I motivi del ricorso
La lavoratrice riteneva che la Corte ha sbagliato nel ritenere inammissibile la “emendatio libelli” effettuata dalla parte ricorrente in seguito alle difese avversarie. In particolare, la sentenza avrebbe errato nell’individuare il momento preclusivo di tale attività nella prima udienza, anziché nell’udienza di discussione.
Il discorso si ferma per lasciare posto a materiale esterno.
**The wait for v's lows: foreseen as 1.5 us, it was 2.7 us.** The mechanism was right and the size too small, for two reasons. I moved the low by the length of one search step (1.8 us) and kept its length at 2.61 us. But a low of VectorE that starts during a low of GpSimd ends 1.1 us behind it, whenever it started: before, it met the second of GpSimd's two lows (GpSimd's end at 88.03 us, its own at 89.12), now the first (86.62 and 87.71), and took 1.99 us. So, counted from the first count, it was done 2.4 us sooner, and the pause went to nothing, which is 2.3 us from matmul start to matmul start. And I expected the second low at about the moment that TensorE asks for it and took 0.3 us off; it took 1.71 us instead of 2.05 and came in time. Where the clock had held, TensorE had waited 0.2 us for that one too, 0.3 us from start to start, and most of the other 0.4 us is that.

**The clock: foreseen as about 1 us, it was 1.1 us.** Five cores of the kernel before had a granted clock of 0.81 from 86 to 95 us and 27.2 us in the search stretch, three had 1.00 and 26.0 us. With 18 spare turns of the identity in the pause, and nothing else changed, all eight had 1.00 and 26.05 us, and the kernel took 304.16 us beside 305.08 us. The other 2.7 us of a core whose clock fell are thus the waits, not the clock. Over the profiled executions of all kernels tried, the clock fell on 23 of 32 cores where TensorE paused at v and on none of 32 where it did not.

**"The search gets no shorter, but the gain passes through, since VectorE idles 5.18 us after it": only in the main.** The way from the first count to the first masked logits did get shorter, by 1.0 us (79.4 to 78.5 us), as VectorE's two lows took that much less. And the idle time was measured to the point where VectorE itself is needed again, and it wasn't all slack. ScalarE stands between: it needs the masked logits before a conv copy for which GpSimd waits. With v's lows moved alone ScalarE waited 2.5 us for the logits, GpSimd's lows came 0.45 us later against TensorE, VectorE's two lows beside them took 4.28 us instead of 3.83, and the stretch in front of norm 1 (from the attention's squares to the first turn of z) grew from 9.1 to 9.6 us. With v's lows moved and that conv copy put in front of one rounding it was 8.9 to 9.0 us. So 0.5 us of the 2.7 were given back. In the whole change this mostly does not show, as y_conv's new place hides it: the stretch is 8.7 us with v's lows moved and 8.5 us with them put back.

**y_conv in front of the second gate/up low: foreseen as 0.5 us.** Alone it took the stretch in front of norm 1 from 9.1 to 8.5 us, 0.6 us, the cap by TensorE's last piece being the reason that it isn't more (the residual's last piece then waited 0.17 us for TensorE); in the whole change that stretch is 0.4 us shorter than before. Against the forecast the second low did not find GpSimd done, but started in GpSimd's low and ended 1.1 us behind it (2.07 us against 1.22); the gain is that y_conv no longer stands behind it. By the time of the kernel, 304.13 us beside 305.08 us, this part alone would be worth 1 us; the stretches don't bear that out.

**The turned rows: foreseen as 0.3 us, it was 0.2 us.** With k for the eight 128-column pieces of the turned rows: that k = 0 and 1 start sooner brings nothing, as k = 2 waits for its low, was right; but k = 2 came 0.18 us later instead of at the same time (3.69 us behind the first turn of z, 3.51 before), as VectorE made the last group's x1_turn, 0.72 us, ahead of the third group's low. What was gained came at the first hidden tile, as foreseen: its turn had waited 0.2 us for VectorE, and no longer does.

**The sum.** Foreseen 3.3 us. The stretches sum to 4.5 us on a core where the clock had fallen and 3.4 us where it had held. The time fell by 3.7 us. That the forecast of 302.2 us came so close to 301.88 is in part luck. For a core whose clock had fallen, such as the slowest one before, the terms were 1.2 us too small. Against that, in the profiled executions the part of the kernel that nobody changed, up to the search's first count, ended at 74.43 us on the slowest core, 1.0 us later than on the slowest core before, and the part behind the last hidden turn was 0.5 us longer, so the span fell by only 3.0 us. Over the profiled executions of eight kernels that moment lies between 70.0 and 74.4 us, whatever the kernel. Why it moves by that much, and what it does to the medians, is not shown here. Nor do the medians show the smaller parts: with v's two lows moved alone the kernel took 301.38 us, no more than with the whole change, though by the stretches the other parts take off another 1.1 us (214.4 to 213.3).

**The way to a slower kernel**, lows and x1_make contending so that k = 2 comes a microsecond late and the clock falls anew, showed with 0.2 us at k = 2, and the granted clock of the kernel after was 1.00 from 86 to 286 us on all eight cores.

Con il secondo motivo, invece, la lavoratrice afferma che tra i motivi d’appello fatti valere dalla Cassa non vi era il profilo della decadenza della nuova quantificazione ma, solo, questioni di merito. Ed in particolare le divergenze relative ai principi giuridici per applicare il principio del “pro rata integrale”. Pertanto, a detta della lavoratrice, la Corte d’Appello non avrebbe potuto riformare sul punto la sentenza di primo grado.
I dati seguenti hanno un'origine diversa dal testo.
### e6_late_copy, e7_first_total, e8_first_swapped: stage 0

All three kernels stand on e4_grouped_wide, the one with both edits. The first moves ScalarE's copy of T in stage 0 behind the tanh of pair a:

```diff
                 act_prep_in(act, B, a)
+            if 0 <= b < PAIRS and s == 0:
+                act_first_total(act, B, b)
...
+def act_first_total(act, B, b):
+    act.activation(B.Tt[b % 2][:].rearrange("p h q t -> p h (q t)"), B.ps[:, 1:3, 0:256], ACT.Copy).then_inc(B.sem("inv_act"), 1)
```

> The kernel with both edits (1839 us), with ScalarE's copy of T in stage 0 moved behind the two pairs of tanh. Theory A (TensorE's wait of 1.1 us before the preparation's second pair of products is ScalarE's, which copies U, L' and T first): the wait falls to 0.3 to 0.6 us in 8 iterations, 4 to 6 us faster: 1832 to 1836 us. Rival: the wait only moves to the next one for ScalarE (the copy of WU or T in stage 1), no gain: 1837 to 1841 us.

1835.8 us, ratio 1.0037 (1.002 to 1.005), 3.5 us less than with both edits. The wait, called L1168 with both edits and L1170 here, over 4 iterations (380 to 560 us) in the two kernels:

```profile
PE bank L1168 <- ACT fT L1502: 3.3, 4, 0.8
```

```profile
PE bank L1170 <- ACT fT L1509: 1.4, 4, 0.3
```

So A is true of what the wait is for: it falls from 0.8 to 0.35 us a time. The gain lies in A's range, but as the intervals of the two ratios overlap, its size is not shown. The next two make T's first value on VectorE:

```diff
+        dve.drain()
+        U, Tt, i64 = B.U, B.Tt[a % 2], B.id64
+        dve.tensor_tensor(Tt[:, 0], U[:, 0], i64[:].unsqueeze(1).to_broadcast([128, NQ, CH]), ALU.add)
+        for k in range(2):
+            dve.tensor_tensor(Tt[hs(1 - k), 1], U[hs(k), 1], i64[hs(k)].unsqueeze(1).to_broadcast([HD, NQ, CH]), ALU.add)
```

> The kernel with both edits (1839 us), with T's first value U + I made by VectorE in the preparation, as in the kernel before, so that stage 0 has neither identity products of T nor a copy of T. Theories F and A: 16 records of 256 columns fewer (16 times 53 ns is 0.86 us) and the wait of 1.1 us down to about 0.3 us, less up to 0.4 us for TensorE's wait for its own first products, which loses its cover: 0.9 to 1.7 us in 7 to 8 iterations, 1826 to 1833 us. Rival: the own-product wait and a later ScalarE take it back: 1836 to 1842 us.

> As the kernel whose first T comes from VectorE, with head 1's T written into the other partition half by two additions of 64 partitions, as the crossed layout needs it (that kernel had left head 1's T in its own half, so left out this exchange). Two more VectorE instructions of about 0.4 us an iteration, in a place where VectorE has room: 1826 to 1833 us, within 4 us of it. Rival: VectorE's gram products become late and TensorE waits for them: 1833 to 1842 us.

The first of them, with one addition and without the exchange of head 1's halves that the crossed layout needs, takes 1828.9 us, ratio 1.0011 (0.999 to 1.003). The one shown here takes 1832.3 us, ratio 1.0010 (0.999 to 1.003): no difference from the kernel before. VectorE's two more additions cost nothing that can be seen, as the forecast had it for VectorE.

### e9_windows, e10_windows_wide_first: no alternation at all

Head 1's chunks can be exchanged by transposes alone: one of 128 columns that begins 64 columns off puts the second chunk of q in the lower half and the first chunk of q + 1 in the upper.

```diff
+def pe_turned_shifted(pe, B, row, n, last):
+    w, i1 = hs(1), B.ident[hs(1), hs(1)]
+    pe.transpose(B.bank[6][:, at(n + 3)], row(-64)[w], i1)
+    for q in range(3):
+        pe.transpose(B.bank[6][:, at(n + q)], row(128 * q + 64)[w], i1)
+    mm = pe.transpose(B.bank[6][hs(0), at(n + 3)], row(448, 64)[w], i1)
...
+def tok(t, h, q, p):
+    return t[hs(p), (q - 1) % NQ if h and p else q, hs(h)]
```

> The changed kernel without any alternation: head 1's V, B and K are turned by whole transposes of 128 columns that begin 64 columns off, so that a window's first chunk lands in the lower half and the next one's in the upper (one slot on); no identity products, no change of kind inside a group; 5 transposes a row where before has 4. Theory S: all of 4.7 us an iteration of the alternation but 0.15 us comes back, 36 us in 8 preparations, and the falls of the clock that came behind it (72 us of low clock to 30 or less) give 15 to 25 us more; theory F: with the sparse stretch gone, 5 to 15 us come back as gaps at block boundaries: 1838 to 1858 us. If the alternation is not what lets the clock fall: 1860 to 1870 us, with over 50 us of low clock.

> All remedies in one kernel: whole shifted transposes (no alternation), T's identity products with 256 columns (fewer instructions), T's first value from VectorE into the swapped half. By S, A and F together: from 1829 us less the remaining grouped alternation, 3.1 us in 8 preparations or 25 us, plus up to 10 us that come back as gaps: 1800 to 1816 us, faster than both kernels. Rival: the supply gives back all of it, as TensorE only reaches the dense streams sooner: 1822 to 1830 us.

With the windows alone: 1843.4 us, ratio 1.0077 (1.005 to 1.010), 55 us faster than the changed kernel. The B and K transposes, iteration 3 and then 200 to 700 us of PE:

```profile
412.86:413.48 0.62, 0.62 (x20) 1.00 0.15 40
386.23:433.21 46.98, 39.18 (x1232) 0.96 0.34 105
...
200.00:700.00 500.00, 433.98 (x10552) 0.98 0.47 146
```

Sentenza: la decisione della Corte e il principio della ragionevolezza
I giudici della Suprema Corte respingono entrambi i motivi in quanto infondati, mentre accoglie quelli della Cassa previdenziale circa la violazione e falsa applicazione del c.d. “coefficiente di neutralizzazione”. La Corte territoriale, infatti, ha erroneamente ritenuto che il coefficiente di neutralizzazione fosse soggetto al principio ivi sancito del rispetto del c.d. “pro rata”.
In pratica, andava stabilito se i coefficienti di neutralizzazione restino anch’essi soggetti alla disciplina del pro rata, quale prevista dall’art. 3, co. 12, L. 335/1995, o se restino estranei ad essa. I coefficienti in questione sono stati introdotti con la Delibera del 7 giugno 2003. Tale Delibera, inoltre, dà anche la possibilità, dapprima esclusa, che la pensione di anzianità venisse cumulata con lo svolgimento di altre attività.
Si ricorda che tali coefficienti, senza incidere sulla quota contributiva, riducono progressivamente la misura della quota retributiva di essa, in ragione dell’età dell’interessato. La riduzione si può avere:
- fino ad un massimo del 45,9% per l’età di 57 anni;
- ad un minimo di riduzione del 7,3% per chi andasse in pensione con 64 anni di età.
Il potere delle casse previdenziali
Tale modificazione trova fondamento nel potere attribuito alle Casse privatizzate dall’art. 44, comma 7, L. 289/2002. Secondo tale norma gli enti previdenziali privatizzati possono applicare le disposizioni che consentono la cumulabilità tra pensione di anzianità e redditi da lavoro, nel rispetto dei principi di autonomia. Si tratta dunque di una previsione di legge, fisiologica nel sistema di relazioni tra legge e potere regolamentare della Cassa, di favore per l’omogeneizzazione dei sistemi pensionistici.
In definitiva, può dirsi legittimo il coefficiente di abbattimento (c.d. coefficiente di neutralizzazione), progressivamente calante in ragione del crescere dell’età, per la quota retributiva delle pensioni di anzianità erogate dalla Cassa previdenziale. Dunque non è soggetta al principio del pro rata, risultando tale coefficiente introdotto con modalità non irragionevoli nell’ambito della modifica dei sistema di accesso alla predetta pensione, reso contestualmente compatibile con la prosecuzione, nonostante il pensionamento, della medesima professione.
Pertanto le Casse hanno tutto il diritto di cambiare le regole per la pensione anche in corso; questo per tutelare da una parte i diritti dei futuri pensionandi e dall’altra preservare la stabilità dei propri conti. Il motivo è quindi quello di non mettere a rischio le pensioni di tutti i contribuenti, seguendo cioè il principio della ragionevolezza.